One final note based on my “control of coin” issue. If your pool has a minimum payout, that dictates the earliest you can have control. But it they let you change that or turn off auto payouts, you have the control of when you receive the coin.
Having been audited three times by the IRS (once they found an error in my favor as an expense wasn’t included but discovered during the audit), I fairly confident in my tax position.

1 Like

As I have said before taxes are based on the facts and circumstances of the issue. For you and your specific facts and circumstances what you stated may be 100% correct. It does not mean it is correct for everyone else, it is only correct for people with very similar facts and circumstances.

The example used for an employees wages is not the same things when dealing with control most of the time. Your personal income is cash based accounting so when you receive the income or expenses is when you take it into account for taxes. This makes sense for this to be treated like this

A business can be a calandra or fiscal year tax payer. A business can choose cash or accrual based accounting.

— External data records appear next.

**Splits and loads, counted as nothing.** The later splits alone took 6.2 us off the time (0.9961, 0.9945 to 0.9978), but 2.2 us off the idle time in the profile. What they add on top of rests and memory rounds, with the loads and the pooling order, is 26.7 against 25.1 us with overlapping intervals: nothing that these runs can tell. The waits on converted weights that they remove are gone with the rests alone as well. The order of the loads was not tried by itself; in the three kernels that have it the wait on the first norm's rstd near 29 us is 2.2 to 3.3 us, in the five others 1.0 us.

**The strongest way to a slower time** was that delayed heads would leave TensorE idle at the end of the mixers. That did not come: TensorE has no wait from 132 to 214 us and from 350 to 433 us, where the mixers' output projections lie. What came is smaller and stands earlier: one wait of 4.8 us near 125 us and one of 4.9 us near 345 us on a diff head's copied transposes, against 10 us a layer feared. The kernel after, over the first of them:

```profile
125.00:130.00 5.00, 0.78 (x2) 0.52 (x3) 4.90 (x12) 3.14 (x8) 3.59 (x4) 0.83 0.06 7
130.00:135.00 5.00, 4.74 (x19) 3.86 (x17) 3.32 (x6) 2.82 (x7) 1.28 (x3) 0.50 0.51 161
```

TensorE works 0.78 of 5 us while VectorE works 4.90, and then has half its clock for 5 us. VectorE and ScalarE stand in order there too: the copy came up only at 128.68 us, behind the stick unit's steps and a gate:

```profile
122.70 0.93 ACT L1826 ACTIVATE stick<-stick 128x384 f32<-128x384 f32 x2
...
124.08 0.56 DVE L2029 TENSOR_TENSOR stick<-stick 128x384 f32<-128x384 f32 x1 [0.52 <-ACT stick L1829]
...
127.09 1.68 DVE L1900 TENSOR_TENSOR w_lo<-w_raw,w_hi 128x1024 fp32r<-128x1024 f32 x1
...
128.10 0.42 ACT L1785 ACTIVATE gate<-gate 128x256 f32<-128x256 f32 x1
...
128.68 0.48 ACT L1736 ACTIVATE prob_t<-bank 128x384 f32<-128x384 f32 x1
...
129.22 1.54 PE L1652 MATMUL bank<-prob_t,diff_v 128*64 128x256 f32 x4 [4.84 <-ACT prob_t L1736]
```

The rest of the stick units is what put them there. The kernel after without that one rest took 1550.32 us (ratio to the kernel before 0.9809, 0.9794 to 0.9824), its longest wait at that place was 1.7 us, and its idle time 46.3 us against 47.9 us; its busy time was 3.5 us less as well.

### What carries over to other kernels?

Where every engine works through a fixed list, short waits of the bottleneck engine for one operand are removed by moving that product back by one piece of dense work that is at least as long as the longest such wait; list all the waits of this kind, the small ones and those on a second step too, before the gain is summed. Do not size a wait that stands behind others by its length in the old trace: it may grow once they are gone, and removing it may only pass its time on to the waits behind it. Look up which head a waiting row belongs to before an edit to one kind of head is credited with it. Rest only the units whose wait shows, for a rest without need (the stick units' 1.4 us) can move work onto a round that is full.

Over 90% of all business choose accrual based accounting. For accrual accounting you recognize the income and expenses as they become certain even if they have not been paid or received yet. So the business recognizes the income as soon as an order is placed. They also recognize the expense when it is committed or agreed too.

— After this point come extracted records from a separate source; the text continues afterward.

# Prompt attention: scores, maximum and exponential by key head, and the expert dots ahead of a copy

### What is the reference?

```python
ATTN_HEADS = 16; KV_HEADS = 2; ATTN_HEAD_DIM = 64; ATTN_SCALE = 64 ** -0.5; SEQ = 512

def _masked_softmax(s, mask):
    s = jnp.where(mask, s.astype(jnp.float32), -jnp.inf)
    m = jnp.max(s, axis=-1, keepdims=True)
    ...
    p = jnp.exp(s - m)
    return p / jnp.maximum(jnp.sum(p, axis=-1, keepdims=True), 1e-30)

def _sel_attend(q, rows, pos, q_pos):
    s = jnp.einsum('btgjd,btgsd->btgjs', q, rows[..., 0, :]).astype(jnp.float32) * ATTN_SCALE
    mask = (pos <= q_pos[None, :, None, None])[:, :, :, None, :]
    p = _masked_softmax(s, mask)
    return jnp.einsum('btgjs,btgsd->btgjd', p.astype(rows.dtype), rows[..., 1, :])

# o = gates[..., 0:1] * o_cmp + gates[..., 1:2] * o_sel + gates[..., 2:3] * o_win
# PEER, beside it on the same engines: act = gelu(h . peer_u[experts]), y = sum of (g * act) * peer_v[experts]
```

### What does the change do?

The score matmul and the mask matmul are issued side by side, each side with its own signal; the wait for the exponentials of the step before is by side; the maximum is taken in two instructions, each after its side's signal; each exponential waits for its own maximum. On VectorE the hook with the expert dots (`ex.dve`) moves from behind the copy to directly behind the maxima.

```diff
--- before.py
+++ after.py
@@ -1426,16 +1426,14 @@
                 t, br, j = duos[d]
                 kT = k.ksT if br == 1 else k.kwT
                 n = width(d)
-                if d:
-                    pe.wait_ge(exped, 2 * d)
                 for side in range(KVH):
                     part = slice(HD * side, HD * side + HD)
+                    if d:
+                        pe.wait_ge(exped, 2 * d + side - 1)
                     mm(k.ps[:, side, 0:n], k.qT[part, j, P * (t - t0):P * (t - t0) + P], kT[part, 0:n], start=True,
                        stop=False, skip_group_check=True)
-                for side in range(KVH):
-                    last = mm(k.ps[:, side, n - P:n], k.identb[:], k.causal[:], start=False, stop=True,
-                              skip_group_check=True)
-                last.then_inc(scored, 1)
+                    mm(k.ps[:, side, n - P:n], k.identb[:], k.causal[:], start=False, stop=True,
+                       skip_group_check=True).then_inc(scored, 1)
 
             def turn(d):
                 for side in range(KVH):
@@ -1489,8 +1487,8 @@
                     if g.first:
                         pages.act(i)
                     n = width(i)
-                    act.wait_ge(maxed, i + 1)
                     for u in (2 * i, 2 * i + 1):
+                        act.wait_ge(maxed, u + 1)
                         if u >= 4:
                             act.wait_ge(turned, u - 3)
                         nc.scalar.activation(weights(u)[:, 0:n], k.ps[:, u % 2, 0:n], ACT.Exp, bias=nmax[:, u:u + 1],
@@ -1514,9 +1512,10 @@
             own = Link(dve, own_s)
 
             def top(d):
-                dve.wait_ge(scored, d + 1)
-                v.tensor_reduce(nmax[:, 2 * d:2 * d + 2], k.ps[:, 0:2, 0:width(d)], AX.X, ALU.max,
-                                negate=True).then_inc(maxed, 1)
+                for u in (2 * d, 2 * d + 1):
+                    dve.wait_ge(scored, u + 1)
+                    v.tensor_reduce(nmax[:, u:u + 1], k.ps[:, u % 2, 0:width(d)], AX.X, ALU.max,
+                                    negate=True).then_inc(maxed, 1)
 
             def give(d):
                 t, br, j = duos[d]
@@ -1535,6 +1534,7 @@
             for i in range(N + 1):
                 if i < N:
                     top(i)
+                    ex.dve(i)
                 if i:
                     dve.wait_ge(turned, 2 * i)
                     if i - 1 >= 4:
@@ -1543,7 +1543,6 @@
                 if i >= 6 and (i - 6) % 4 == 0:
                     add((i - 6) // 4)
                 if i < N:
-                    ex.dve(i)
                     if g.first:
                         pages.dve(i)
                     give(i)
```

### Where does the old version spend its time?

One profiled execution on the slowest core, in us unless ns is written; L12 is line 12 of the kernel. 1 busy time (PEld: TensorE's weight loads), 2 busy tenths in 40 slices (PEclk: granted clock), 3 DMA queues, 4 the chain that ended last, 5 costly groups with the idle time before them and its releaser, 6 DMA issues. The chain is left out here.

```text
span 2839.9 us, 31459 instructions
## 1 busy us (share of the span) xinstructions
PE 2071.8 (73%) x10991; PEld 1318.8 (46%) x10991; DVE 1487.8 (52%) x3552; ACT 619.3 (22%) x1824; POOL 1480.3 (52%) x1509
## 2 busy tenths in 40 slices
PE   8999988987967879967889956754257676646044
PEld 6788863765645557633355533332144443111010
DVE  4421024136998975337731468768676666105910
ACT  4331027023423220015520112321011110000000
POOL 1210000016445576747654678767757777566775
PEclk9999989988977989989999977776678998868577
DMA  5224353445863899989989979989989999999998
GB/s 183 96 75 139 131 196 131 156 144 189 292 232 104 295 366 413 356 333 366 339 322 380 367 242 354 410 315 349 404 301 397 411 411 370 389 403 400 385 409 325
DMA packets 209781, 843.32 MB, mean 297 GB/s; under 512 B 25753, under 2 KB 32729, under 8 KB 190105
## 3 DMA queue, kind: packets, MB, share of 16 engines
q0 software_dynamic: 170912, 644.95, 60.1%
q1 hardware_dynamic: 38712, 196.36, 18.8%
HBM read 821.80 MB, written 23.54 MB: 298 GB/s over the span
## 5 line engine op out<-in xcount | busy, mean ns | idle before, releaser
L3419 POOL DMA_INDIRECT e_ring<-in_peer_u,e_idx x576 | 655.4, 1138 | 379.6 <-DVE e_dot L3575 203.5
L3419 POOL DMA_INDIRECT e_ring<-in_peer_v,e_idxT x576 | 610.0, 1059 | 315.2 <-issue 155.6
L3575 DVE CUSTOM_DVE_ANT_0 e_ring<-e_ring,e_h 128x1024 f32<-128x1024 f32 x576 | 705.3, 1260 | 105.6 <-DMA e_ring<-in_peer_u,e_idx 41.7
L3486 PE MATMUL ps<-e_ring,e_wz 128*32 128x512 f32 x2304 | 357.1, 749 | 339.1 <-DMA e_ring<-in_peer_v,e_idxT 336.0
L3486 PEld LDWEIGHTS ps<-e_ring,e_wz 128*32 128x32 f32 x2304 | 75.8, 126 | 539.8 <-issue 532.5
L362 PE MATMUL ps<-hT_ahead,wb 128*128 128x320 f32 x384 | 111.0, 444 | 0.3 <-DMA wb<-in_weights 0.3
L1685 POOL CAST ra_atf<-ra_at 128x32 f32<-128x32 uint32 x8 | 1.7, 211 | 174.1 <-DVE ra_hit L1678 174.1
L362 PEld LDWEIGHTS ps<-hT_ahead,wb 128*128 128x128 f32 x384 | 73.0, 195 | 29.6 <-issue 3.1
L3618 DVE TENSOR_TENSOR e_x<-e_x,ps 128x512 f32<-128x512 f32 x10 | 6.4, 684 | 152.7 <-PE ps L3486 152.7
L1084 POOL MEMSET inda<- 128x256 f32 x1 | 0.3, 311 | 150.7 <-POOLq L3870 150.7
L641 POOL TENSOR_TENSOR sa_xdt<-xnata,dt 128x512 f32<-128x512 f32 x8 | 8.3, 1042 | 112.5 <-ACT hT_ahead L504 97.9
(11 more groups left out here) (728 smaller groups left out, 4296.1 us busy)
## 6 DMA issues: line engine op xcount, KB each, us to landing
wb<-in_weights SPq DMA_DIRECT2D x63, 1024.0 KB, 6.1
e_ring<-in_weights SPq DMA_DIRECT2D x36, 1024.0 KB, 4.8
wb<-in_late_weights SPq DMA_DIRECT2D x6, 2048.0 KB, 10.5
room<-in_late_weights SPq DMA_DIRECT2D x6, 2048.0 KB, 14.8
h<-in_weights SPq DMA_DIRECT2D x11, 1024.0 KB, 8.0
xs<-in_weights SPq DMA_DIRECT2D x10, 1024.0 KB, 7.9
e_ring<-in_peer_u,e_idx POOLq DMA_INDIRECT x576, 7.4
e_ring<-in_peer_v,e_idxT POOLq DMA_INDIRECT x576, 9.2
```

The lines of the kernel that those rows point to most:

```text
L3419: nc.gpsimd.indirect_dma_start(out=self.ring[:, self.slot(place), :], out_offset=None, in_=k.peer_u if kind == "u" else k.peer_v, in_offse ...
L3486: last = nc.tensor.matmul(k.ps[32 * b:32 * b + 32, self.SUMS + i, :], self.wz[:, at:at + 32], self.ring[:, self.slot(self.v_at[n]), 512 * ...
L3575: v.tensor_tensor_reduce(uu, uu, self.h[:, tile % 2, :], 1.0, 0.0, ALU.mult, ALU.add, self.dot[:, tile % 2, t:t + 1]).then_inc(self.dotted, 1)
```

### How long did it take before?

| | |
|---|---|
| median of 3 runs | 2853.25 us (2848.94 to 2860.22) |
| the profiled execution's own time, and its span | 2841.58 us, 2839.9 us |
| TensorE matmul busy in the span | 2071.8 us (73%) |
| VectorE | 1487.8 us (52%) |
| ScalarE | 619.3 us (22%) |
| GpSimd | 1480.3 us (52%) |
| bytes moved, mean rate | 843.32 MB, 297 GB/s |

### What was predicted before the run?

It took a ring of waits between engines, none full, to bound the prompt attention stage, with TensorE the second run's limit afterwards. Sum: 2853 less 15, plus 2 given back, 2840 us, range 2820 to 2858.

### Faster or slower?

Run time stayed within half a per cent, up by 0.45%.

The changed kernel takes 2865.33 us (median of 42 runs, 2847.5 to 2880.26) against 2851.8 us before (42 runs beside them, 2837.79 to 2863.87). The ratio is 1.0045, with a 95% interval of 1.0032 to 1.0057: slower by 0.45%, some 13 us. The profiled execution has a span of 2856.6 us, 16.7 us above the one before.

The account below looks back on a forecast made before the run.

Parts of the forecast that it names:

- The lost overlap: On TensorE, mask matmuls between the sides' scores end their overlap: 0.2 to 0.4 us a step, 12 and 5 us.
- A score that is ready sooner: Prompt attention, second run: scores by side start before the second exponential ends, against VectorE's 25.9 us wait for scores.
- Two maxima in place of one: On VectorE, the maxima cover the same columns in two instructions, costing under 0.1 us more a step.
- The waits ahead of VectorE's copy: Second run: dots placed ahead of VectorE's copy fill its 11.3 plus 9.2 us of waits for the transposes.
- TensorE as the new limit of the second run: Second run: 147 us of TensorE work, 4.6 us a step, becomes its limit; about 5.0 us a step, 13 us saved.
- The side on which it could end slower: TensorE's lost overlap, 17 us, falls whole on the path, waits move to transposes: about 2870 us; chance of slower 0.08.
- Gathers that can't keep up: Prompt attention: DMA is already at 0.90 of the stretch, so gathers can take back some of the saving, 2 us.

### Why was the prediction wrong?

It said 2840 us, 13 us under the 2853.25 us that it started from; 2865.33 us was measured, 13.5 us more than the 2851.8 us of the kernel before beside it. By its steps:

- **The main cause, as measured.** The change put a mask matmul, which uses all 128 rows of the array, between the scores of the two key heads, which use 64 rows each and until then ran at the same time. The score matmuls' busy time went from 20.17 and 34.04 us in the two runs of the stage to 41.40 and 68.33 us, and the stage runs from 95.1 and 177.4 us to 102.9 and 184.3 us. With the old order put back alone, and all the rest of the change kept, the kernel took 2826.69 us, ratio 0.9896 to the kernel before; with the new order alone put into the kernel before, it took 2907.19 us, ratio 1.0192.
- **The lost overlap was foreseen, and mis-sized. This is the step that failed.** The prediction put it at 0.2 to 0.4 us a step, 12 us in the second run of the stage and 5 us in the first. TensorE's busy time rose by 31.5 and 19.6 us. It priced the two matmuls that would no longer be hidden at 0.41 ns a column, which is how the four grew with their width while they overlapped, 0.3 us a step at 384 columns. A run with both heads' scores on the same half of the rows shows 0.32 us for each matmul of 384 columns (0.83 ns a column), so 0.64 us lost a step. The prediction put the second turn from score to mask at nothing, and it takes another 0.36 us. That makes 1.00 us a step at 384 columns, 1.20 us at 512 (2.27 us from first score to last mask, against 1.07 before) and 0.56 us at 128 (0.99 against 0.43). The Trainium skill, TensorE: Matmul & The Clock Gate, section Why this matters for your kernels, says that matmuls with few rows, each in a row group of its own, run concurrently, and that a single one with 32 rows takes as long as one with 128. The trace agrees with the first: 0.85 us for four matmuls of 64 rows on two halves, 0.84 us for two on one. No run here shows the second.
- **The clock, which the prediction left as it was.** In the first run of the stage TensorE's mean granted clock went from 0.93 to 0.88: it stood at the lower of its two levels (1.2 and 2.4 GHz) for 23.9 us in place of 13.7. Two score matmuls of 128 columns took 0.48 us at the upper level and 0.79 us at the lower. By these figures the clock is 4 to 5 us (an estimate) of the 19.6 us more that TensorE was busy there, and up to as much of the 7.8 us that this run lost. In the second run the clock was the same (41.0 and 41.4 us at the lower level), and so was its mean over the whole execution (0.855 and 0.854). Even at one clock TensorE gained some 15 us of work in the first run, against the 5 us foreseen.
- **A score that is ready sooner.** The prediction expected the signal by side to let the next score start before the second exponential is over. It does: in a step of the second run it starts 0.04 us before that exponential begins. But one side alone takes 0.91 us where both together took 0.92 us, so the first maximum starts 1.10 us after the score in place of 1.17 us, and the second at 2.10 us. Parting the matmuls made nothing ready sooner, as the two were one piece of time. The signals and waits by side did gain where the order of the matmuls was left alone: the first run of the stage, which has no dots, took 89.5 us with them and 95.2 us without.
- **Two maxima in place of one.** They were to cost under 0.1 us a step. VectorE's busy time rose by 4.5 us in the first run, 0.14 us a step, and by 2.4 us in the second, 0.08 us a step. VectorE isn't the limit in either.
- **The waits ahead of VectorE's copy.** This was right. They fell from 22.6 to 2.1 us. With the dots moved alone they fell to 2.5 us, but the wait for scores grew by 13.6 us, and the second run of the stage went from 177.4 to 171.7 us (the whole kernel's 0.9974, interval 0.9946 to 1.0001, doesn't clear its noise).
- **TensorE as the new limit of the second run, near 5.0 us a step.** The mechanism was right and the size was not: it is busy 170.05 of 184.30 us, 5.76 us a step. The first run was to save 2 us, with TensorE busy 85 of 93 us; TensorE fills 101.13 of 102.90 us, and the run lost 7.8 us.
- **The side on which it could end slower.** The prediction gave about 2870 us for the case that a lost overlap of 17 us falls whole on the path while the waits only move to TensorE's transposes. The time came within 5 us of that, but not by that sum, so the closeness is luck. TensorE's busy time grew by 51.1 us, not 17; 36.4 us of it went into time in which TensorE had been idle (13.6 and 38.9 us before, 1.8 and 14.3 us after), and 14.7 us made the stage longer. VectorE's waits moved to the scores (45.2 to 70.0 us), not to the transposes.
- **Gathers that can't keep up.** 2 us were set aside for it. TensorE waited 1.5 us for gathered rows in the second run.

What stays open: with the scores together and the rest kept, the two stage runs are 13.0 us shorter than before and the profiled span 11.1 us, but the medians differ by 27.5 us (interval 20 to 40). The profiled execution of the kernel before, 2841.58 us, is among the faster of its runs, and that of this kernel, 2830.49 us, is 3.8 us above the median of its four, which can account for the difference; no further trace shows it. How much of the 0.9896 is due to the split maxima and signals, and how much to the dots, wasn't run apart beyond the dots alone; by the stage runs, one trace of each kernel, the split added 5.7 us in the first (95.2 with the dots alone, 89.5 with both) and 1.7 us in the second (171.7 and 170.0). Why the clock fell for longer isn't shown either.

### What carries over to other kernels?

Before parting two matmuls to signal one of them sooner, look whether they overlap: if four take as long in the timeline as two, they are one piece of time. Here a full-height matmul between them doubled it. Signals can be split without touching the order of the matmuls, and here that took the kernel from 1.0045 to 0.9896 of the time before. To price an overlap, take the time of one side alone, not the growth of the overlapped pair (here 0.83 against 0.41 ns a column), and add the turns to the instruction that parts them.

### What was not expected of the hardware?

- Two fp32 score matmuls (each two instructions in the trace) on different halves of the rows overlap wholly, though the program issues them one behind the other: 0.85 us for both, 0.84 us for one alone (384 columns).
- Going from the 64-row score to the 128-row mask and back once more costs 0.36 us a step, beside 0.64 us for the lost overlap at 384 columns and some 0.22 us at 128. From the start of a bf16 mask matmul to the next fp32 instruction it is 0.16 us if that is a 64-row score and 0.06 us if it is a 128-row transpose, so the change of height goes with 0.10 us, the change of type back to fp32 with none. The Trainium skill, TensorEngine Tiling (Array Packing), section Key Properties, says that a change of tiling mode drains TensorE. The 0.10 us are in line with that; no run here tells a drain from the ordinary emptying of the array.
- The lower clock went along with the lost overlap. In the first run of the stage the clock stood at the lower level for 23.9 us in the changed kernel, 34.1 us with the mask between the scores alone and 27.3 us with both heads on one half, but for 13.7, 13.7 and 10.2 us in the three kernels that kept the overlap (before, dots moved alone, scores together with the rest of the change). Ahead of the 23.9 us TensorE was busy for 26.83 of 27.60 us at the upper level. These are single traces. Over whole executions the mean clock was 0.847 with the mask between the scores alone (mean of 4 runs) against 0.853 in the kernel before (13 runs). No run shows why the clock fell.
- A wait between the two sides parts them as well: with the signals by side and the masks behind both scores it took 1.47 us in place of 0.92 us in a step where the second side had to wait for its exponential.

Using your example of two weeks of wages the business recognizes the expense each day the employee worked. This is a liability to the business and they own the money to the employee for the day they worked. The pay check to the employee is just the accumulation of the build up wages for that employee that are finally paid in accordance to their payroll policy. The employee does not earn the income until they are paid.

This can be seen more clearly at the end of a year. If an employee works the two weeks before the end of the year the company if accrual will take the expense that year regardless of the year it is paid in. If the date on the employees check is December 31 this amount is included that that years W-2. If the check is dated January 1 then the two weeks wages are on the employees following years W-2.

If the business was instead a cash basis tax payer then the would recognize the expenses for the wages you in the year that they are paid. They would recognize income in the year it is received.

Maybe HiveOS will provide a 1099?

Better guidance from the IRS than a notice and FAQ would be helpful.

How is your identity connected to your mining operation?
You buy a miner, connect it to a pool and the pool sends your coins to a wallet.
If the wallet is private then your identity is not connected to those coins right?
So you can buy stuff without paying taxes?
Or you can transfer to some KYC operation, trade for cash and pay taxes at that time?

I agree, but I doubt they will provide it. Guidance will
Come through court cases and appeals

This is a great way to get in trouble. At least in the US.

When a coin is minted it becomes part of the blockchain. The blockchain records all movement and you can also find the entire amount held in a wallet. At any time a coin hit anyplace with KYC you have created a trail that can be followed electronically and physically back to the point it was created. People make mistakes and leave a much larger digital and physical fingerprint then they think they do.

Tax and law enforcement agencies can track the movement of crypto.

In the end people will do what they do and think they can do. Breaking the law is still breaking the law even if you don’t know you are breaking the law.